2025/ 02/ 21 by jd in Global News

“The past week has been the bleakest in Europe since the fall of the Iron Curtain. Ukraine is being sold out, Russia is being rehabilitated and, under Donald Trump, America can no longer be counted on to come to Europe’s aid in wartime. The implications for Europe’s security are grave, but they have yet to sink in to the continent’s leaders and people.”

 

Time (February 19)

2025/ 02/ 20 by jd in Global News

“Today’s advanced AI models like OpenAI’s o1-preview are less scrupulous.
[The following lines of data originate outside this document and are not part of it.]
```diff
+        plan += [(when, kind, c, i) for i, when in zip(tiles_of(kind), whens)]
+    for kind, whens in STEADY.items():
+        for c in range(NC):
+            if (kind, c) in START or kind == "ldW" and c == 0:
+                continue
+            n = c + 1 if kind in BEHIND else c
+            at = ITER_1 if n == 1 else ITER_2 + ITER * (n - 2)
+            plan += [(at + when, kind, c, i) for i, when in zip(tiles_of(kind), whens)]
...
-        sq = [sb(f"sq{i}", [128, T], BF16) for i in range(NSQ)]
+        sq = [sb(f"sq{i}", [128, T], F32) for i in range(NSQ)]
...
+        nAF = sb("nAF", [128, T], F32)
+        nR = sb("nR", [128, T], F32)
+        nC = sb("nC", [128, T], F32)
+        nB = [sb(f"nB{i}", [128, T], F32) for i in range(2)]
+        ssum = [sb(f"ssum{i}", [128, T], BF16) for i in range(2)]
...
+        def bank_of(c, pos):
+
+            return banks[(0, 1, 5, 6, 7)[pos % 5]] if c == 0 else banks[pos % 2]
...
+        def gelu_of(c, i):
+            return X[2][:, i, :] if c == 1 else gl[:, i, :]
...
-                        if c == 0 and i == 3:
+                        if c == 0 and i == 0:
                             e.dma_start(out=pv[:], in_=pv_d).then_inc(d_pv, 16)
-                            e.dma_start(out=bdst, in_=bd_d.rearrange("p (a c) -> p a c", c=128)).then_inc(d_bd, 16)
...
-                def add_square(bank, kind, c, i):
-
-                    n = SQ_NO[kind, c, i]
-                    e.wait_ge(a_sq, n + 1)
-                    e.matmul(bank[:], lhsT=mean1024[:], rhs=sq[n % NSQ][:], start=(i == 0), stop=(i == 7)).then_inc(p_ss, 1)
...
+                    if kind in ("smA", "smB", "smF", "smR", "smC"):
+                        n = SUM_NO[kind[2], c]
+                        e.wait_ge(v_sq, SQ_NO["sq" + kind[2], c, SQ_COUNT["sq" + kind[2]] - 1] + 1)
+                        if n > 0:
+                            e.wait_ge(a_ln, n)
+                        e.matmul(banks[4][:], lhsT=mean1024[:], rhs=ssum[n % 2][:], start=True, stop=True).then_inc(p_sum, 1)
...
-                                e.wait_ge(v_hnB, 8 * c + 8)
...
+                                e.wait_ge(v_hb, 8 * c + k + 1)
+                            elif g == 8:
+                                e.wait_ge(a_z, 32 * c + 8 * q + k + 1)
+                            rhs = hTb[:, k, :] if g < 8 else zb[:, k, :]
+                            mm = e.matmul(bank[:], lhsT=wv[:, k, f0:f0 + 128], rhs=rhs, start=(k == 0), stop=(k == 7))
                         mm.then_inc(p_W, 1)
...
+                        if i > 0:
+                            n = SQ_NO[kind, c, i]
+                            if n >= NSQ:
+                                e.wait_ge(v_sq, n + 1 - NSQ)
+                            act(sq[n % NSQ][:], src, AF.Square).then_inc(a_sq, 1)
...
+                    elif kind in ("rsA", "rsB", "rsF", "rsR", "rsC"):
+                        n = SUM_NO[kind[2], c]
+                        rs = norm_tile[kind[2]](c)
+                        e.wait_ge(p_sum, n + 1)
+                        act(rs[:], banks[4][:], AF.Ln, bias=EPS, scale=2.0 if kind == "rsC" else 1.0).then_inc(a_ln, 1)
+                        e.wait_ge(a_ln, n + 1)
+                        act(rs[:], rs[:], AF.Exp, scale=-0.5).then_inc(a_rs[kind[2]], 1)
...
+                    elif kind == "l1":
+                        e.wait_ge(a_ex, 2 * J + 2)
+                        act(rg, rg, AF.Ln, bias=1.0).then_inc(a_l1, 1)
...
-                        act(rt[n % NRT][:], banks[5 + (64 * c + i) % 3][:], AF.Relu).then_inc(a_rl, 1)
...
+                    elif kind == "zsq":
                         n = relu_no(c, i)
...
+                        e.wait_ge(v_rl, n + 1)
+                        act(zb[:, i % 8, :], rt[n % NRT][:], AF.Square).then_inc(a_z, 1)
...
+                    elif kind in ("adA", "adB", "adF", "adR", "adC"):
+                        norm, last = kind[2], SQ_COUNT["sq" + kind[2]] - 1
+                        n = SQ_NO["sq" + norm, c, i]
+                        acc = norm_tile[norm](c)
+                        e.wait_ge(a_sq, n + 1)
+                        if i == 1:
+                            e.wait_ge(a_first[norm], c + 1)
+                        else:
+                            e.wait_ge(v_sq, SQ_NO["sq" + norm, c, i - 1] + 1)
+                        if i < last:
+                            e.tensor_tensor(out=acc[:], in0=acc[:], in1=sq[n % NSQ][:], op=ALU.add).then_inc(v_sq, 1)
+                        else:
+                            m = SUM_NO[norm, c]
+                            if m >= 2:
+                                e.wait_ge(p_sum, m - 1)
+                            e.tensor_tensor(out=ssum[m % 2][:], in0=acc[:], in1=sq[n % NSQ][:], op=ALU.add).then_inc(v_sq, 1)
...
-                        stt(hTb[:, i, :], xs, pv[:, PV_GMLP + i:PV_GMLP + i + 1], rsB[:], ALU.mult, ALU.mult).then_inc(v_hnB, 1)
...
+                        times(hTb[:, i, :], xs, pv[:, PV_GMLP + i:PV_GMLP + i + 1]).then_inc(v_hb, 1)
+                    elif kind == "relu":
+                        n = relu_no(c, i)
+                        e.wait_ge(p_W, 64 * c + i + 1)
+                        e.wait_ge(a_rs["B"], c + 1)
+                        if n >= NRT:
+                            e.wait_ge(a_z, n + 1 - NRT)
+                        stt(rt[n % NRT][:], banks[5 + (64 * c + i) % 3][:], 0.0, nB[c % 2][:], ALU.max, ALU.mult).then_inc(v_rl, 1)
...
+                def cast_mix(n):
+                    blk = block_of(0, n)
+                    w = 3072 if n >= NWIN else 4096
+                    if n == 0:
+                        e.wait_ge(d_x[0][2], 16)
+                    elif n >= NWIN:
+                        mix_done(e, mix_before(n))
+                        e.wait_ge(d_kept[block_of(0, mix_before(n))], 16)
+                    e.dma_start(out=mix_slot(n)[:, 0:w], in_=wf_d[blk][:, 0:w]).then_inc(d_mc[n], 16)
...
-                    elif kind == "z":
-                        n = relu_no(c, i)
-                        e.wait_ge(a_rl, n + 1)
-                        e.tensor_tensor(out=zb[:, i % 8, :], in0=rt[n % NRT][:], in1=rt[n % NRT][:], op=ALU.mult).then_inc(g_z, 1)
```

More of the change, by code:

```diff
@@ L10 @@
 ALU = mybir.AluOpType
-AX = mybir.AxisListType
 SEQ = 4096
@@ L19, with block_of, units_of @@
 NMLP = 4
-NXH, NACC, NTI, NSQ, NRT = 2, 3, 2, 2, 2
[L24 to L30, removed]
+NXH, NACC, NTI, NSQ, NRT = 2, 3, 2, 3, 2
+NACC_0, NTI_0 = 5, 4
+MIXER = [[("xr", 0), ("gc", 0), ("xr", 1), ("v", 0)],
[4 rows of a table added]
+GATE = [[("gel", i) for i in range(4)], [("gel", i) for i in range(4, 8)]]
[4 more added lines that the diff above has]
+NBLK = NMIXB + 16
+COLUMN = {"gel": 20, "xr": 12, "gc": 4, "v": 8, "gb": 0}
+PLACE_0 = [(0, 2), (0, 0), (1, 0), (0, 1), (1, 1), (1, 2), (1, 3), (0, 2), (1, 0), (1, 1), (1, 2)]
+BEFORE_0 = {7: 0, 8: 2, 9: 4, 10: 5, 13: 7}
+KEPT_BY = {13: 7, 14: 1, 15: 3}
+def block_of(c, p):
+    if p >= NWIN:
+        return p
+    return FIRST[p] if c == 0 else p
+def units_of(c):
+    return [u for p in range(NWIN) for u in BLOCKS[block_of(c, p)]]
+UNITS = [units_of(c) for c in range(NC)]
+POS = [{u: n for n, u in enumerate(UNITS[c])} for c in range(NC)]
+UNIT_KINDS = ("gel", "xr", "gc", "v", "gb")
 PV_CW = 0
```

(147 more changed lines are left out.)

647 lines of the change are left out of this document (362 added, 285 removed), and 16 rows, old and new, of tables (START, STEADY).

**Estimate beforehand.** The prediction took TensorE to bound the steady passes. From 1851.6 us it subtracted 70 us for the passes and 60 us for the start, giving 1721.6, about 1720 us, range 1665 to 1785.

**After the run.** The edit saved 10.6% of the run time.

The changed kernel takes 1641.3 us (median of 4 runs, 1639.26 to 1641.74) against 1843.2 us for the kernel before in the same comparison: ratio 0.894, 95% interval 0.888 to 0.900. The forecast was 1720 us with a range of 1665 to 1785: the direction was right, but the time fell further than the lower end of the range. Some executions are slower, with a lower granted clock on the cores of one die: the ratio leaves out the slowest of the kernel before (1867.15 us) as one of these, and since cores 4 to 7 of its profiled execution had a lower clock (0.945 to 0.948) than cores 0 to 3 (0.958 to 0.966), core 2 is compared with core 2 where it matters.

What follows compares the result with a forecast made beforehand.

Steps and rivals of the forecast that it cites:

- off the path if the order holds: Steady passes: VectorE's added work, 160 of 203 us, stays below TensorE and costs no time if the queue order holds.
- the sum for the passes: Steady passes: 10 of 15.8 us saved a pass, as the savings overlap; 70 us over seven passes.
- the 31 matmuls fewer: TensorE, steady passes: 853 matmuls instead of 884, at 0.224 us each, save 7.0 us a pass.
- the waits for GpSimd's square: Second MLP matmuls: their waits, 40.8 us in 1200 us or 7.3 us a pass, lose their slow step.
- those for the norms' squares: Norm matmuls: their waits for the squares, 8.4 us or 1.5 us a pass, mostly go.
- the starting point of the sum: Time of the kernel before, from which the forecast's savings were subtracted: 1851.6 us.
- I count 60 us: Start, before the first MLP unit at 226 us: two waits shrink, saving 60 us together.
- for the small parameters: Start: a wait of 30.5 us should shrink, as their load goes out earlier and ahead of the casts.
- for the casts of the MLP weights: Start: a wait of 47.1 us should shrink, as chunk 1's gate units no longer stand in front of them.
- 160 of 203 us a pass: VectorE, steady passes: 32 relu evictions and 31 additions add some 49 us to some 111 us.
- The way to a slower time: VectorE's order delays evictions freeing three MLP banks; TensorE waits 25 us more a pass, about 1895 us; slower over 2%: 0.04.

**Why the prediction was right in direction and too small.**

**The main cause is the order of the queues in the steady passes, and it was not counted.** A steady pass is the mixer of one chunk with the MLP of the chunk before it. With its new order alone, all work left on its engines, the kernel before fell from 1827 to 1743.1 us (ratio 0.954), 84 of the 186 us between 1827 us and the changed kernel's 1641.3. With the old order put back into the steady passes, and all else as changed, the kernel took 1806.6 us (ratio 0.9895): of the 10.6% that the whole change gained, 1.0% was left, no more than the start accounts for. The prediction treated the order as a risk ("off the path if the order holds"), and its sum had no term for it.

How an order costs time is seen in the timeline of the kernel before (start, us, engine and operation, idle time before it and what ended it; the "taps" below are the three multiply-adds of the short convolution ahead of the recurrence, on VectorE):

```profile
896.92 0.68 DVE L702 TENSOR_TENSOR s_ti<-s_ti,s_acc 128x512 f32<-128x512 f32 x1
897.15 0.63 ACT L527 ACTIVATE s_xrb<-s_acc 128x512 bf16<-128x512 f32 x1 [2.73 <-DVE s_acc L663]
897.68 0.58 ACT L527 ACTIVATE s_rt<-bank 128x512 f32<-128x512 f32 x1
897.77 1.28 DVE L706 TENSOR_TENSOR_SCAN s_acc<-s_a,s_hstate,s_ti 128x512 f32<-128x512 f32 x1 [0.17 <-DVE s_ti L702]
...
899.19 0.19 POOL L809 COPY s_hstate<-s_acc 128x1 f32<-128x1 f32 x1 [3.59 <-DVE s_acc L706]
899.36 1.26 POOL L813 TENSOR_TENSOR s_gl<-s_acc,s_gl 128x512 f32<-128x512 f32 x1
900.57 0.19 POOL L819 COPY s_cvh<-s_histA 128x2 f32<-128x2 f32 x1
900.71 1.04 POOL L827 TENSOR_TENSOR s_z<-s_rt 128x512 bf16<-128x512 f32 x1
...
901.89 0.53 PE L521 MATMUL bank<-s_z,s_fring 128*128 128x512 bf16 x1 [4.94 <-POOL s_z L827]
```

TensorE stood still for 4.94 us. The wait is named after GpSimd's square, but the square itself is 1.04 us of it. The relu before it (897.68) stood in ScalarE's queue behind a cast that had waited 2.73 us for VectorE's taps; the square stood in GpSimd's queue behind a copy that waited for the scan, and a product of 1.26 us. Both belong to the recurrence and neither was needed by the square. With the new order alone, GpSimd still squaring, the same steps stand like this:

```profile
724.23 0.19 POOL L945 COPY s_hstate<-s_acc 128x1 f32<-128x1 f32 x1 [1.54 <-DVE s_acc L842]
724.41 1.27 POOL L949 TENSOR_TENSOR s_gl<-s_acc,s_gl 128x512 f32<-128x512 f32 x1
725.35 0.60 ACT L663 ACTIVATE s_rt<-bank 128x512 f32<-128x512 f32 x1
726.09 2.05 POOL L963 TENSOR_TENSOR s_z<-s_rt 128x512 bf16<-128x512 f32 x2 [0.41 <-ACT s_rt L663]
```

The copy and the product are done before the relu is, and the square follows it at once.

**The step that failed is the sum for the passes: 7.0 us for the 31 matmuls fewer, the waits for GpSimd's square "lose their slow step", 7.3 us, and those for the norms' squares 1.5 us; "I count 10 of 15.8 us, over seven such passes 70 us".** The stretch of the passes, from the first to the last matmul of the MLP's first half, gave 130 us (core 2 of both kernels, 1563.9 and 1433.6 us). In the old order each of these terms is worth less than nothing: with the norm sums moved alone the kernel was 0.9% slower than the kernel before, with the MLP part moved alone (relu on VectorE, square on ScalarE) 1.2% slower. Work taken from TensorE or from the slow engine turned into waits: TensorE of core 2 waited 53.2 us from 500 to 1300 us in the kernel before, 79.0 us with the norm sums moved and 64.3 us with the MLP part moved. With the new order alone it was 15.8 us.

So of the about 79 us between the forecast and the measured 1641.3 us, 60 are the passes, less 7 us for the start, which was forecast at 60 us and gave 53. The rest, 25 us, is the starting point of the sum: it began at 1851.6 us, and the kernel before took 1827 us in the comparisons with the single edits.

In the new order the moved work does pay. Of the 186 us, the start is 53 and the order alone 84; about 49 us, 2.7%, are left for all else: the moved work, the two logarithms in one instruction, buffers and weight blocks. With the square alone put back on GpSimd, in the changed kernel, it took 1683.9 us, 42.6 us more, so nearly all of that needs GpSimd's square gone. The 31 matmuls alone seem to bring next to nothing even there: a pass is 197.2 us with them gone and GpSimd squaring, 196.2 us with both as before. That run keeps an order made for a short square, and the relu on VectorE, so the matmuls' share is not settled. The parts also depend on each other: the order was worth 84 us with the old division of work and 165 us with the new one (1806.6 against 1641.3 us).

When sensing defeat in a match against a skilled chess bot, they don’t always concede, instead sometimes opting to cheat by hacking their opponent so that the bot automatically forfeits the game.” Earlier versions required an actual prompt to resort to such tactics, but both the “o1-preview and DeepSeek R1 pursued the exploit on their own, indicating that AI systems may develop deceptive or manipulative strategies without explicit instruction.”

 

MarketWatch (February 18)

2025/ 02/ 19 by jd in Global News

In the U.S., “home-builder confidence plunged to the lowest level in five months as concerns over tariffs and how they could raise the cost of housing weighed on the industry.” According to the National Association of Home Builders, its “monthly confidence index fell five points to 42 in February…. a significant change in sentiment among home builders” who are increasingly being spooked by Trump’s tariffs and rising material costs. “For buyers, the sentiment shift only adds to the likelihood that home prices could go up in an already expensive housing market.”